Abstract

Left subclavian artery (LSA) revascularization during thoracic endovascular aortic repair (TEVAR) is necessary to reduce postoperative complications in patients with Stanford type B aortic dissection and an insufficient proximal anchoring area. However, the efficacy and safety of different LSA revascularization strategies remain unclear. Here, we compared these strategies to provide a clinical basis for selecting an appropriate LSA revascularization method. In this study, we included 105 patients with type B aortic dissection who were treated using TEVAR combined with LSA reconstruction in the Second Hospital of Lanzhou University from March 2013 to 2020. They were divided into four groups according to the method used for LSA reconstruction, namely, carotid subclavian bypass (CSB; n = 41), chimney graft (CG; n = 29), single-branched stent graft (SBSG; n = 21), and physician-made fenestration (PMF; n = 14) groups. Finally, we collected and analyzed the baseline, perioperative, operative, postoperative, and follow-up data of the patients. The treatment success rate was 100% in all the groups, and CSB + TEVAR was the most commonly used procedure in emergency settings compared with the other three procedures (P < 0.05). The estimated blood loss, contrast agent volume, fluoroscopic time, operation time, and limb ischemia symptoms during the follow-up were significantly different in the four groups (P < 0.05). Pairwise comparison among groups indicated that the estimated blood loss and operation time in the CSB group were the highest (adjusted P < 0.0083; P < 0.05).
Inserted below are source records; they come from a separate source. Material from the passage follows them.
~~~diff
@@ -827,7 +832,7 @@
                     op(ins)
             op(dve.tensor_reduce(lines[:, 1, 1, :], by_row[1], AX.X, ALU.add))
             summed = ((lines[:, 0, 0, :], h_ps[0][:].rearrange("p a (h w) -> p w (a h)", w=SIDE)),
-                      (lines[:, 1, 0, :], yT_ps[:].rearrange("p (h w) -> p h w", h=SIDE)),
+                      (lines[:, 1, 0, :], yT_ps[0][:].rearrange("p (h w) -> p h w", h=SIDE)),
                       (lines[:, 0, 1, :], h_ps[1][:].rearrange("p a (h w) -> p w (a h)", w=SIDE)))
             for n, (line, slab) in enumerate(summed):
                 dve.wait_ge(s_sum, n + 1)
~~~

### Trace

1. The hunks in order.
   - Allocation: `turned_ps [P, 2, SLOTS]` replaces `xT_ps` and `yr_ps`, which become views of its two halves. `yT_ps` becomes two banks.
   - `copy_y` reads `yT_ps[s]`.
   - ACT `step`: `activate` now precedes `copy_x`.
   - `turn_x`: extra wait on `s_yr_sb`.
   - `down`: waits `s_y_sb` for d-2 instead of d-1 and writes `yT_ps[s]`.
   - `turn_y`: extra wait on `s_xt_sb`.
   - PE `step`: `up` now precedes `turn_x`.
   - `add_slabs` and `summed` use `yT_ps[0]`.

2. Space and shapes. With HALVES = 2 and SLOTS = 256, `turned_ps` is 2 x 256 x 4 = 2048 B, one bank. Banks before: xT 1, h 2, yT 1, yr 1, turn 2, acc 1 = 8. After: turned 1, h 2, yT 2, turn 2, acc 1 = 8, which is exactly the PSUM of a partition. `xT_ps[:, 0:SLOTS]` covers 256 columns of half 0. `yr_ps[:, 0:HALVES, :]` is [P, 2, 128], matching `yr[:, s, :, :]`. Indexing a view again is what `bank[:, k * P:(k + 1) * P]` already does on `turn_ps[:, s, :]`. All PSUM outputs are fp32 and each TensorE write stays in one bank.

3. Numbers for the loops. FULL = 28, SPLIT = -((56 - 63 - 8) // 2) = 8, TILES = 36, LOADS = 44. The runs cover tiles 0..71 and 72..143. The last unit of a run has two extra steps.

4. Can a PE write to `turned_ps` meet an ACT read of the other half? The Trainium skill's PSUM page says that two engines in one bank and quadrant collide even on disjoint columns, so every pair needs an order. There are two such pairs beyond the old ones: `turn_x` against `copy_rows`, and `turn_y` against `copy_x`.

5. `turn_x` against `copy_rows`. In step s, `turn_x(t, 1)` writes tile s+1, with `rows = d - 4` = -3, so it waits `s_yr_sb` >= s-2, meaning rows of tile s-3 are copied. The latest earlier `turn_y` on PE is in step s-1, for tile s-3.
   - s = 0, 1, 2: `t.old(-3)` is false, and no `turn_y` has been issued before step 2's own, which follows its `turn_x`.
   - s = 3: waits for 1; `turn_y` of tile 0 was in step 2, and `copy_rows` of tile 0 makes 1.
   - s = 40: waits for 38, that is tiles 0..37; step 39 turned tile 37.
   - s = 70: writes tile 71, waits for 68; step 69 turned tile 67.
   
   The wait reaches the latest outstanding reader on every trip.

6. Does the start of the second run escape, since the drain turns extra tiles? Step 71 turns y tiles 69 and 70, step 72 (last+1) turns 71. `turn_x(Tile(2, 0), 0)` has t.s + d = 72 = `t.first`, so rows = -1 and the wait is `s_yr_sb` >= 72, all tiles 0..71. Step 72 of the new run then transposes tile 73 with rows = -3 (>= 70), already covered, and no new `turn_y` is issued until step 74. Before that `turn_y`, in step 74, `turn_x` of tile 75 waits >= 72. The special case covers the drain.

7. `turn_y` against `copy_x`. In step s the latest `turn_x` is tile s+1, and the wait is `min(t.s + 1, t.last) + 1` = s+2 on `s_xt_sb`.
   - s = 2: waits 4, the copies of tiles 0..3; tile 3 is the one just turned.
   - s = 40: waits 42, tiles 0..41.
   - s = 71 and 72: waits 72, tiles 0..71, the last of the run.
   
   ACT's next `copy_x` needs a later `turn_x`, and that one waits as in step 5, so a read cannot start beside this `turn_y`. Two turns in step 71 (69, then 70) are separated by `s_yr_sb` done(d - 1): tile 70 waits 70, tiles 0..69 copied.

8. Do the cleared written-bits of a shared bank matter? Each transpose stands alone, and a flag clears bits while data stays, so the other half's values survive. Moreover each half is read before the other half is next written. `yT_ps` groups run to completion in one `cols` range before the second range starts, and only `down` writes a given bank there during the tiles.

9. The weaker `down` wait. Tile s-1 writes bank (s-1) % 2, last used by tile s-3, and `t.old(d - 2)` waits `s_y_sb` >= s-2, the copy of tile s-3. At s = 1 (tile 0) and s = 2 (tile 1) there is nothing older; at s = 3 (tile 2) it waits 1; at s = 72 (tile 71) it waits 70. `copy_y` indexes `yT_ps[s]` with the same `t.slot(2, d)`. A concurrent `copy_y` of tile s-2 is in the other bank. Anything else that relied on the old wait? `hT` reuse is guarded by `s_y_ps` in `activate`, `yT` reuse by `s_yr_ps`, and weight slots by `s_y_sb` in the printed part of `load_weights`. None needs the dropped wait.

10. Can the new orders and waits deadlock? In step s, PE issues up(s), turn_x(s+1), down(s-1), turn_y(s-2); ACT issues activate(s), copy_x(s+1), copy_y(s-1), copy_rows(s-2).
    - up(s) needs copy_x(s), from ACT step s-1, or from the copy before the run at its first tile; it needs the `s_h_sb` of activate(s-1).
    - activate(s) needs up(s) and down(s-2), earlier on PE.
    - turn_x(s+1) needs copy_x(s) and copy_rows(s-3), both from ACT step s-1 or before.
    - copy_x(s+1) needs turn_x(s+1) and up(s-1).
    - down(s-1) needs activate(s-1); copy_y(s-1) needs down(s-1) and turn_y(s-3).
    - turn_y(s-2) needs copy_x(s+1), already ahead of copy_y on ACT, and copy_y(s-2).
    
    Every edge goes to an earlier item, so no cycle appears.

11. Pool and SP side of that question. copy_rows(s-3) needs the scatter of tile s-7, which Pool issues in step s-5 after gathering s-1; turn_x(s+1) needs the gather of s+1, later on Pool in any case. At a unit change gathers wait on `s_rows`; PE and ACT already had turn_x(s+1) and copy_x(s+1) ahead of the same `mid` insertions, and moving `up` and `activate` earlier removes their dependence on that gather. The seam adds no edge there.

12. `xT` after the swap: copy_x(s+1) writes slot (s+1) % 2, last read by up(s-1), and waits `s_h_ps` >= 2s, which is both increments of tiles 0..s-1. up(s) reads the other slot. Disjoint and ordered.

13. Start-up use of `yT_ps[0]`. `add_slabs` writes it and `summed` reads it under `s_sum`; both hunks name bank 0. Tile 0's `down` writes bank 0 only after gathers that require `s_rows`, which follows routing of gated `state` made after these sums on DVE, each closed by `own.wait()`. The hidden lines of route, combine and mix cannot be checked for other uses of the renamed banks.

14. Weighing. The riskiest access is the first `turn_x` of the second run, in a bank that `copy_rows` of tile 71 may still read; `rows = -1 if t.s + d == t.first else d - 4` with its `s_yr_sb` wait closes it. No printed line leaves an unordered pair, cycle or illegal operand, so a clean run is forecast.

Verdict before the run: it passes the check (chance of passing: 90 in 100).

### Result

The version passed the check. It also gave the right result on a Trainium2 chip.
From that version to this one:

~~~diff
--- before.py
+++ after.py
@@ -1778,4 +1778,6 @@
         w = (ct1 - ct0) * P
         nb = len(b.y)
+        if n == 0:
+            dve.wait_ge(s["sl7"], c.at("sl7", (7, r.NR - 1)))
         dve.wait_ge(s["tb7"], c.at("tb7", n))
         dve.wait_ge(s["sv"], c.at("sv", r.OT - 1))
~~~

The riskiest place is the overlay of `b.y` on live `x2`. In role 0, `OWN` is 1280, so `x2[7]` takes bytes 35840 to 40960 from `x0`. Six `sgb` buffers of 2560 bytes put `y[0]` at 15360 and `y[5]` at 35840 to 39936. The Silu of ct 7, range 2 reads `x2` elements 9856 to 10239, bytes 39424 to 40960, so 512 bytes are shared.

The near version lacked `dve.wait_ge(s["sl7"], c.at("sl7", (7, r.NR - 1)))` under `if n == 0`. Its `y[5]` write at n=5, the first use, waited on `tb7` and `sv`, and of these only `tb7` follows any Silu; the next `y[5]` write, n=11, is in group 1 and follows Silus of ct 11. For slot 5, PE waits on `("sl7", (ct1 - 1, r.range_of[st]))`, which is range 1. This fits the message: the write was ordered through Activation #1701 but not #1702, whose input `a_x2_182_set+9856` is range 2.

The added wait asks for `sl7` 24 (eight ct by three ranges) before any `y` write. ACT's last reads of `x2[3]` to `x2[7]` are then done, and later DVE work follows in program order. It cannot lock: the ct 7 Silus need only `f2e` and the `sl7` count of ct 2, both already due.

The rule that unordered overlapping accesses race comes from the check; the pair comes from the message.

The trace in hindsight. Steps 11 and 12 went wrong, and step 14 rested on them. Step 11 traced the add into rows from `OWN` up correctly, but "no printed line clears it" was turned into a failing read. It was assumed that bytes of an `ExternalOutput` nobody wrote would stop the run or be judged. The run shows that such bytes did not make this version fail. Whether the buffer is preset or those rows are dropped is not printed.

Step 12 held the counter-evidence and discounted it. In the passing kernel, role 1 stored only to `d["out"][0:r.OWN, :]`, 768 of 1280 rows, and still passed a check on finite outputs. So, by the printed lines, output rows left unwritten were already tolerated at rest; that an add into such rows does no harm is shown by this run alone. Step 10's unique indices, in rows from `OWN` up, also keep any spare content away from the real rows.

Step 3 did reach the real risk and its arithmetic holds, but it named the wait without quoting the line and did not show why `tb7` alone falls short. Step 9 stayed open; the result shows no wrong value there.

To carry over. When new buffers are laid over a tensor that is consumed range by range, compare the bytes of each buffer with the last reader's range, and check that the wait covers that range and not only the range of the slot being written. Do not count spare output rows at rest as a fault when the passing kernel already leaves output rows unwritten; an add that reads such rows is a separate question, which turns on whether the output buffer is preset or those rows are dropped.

The contrast agent volume and fluoroscopy duration were the highest in the SBSG groups, followed by PMF, CG, and CSB groups. The incidence of limb ischemia symptoms was the highest in the PMF group (28.6%) during the follow-up. The incidence of complications (except limb ischemia symptoms) during the perioperative and follow-up periods was similar among the four groups (P > 0.05) The median follow-up time of CSB, CG, SBSG, and PMF groups was significantly different (P < 0.05), and the CSB group had the longest follow-up. Our single-center experience suggested that the PMF technique increased the risk of limb ischemia symptoms. The other three strategies effectively and safely restored LSA perfusion in patients with type B aortic dissection and had comparable complications. Overall, different LSA revascularization techniques have their advantages and disadvantages.